The Christian right also faces a stiff challenge from Democrats, who successfully reached out to evangelical voters last November. In some cases they did so by fielding candidates with pro-life credentials, including newly elected Sen. Bob Casey of Pennsylvania and Rep. Heath Shuler of North Carolina. In other cases they did so by simply recasting the party's rhetoric and reaching out to church groups. "They were smart," says Genevieve Wood, director of strategic operations at the Heritage Foundation and a former staffer at the Family Research Council. "They made a deliberate attempt to go after those folks."
Case in point: Ohio. In 2004, Ohio provided the critical margin to re-elect Bush, as evangelical voters flocked to the polls to support a ballot measure banning gay marriage. But in 2006, the political landscape shifted dramatically. In the governor's race, the Democrats nominated Ted Strickland, a former Methodist minister who spoke movingly about his religious beliefs, met with voters at churches, placed ads on Christian radio stations and reframed traditional Democratic issues -- improving health care, ending poverty, protecting the environment -- as "Christian values." In the end, Strickland won the race with nearly half of the white evangelical vote -- almost as much as his Republican opponent, Ken Blackwell, a conservative evangelical.
It was a stunning result. "We split the white evangelical vote and won outright among mainstream Protestants and Catholics," says Mara Vanderslice, a political consultant who helped the Democrats target Christian voters in Ohio and other key battleground states last year. As a result, Republicans lost ground among their traditional religious base. In 2004, the GOP won seventy-eight percent of the white evangelical vote nationwide. In 2006, the party's share dipped to seventy percent -- a significant swing in hotly contested races.
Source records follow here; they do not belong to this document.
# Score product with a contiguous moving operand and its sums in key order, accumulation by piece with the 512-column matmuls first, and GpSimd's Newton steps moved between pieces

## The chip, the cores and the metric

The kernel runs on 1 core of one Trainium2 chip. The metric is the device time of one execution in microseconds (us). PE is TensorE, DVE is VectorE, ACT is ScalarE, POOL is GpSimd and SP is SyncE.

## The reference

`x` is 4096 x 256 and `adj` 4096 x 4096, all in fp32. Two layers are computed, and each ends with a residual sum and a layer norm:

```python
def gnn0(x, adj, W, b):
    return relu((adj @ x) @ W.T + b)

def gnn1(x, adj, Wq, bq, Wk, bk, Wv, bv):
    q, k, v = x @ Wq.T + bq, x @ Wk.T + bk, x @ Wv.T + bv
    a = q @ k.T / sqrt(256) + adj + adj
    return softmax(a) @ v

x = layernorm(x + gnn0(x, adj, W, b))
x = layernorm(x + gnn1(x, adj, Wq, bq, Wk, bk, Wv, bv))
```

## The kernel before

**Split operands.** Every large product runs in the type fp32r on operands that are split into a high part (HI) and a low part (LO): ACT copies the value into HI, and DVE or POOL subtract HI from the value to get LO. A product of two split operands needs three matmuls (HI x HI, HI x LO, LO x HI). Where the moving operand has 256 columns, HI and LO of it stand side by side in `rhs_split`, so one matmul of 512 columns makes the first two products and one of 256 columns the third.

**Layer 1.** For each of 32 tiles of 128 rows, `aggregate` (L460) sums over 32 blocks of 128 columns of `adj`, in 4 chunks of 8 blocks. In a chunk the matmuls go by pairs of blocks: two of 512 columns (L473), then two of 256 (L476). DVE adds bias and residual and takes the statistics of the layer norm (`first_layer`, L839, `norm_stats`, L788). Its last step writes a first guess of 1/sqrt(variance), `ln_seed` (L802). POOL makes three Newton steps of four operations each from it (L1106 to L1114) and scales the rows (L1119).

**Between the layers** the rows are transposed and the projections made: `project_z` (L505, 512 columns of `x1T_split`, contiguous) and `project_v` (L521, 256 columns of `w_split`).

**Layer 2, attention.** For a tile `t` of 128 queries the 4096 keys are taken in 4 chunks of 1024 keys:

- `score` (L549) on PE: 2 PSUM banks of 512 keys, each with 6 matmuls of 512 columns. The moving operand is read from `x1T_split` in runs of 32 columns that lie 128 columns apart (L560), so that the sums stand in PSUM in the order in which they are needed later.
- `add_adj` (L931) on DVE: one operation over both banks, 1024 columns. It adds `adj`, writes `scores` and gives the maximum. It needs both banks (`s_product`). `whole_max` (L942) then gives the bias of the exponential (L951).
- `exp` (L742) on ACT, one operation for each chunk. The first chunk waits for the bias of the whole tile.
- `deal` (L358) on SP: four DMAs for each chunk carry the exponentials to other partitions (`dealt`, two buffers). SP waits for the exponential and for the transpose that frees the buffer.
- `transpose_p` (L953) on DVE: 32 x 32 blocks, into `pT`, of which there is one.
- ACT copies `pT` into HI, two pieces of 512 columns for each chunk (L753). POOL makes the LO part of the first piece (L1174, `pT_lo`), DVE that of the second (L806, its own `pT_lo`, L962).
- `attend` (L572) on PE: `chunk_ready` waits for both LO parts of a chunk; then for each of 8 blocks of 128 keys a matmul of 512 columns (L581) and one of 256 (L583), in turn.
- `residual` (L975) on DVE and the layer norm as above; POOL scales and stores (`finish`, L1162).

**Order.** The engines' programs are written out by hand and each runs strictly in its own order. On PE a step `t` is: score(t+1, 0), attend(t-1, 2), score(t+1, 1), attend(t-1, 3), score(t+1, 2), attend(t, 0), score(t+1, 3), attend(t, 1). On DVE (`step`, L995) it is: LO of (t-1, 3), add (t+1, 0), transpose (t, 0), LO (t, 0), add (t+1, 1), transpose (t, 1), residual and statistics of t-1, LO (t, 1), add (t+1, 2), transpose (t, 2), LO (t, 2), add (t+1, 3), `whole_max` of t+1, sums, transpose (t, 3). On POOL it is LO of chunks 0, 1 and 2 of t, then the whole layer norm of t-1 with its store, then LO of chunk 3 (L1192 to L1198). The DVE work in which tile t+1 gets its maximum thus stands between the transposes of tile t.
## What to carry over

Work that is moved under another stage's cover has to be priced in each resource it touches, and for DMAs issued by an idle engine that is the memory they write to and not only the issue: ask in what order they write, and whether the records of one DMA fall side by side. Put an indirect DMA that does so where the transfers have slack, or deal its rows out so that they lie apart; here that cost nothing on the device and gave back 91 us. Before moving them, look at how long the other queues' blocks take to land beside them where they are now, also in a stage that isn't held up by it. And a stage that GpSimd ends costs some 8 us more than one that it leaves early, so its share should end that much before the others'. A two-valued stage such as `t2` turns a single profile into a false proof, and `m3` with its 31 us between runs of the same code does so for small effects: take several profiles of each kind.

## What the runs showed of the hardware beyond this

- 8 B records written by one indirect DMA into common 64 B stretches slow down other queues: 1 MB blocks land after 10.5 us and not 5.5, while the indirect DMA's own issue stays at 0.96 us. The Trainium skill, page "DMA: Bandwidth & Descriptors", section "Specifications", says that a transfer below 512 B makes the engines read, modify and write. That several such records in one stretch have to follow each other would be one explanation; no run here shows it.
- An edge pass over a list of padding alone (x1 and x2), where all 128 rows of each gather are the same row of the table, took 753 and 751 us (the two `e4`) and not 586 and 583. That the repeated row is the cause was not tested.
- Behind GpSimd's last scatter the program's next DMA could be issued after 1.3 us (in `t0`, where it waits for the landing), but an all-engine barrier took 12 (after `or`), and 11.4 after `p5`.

"It's not like you have to win 'em," says James Carville, the Democratic strategist who engineered Bill Clinton's rise to power. "You just have to do better. Even if you go up five points, it's a big deal." The swing certainly got the attention of the Christian right. "Man, a couple of points difference -- that's what the political consultants get paid the big bucks to deliver," says Yoest of the Family Research Council. "In a divided electorate, that's significant."
Despite GOP losses among evangelical voters, most observers agree that the religious right remains the bedrock of the Republican coalition. According to John Green, a senior fellow at the Pew Forum on Religion and Public Life, the GOP must win back evangelical voters in Iowa, Missouri, Illinois, Indiana and Ohio if it hopes to retake Congress. "It's hard to imagine the Republican Party making a comeback in the Midwest without evangelical voters," says Green.
That's a view evangelical leaders are quick to echo. "The Republicans can't win without their base," insists Andrea Lafferty, executive director of the Traditional Values Coalition, which includes 43,000 churches. "And Christian voters are their base."
Democrats are also careful not to underestimate the continuing strength of the religious right, saying it is far too soon to predict the end of social conservatism. The Christian right has been repeatedly proclaimed dead over the past twenty-five years, particularly after the election of Bill Clinton in 1992 -- only to rise stronger than ever.
"The reports of their demise have been greatly exaggerated," says Carville, noting that the religious right's media empire and network of churches provide the Republican Party with a permanent national infrastructure. "If anybody thinks that they're not going to exert influence in the Republican nominating process in 2008, they're nuts."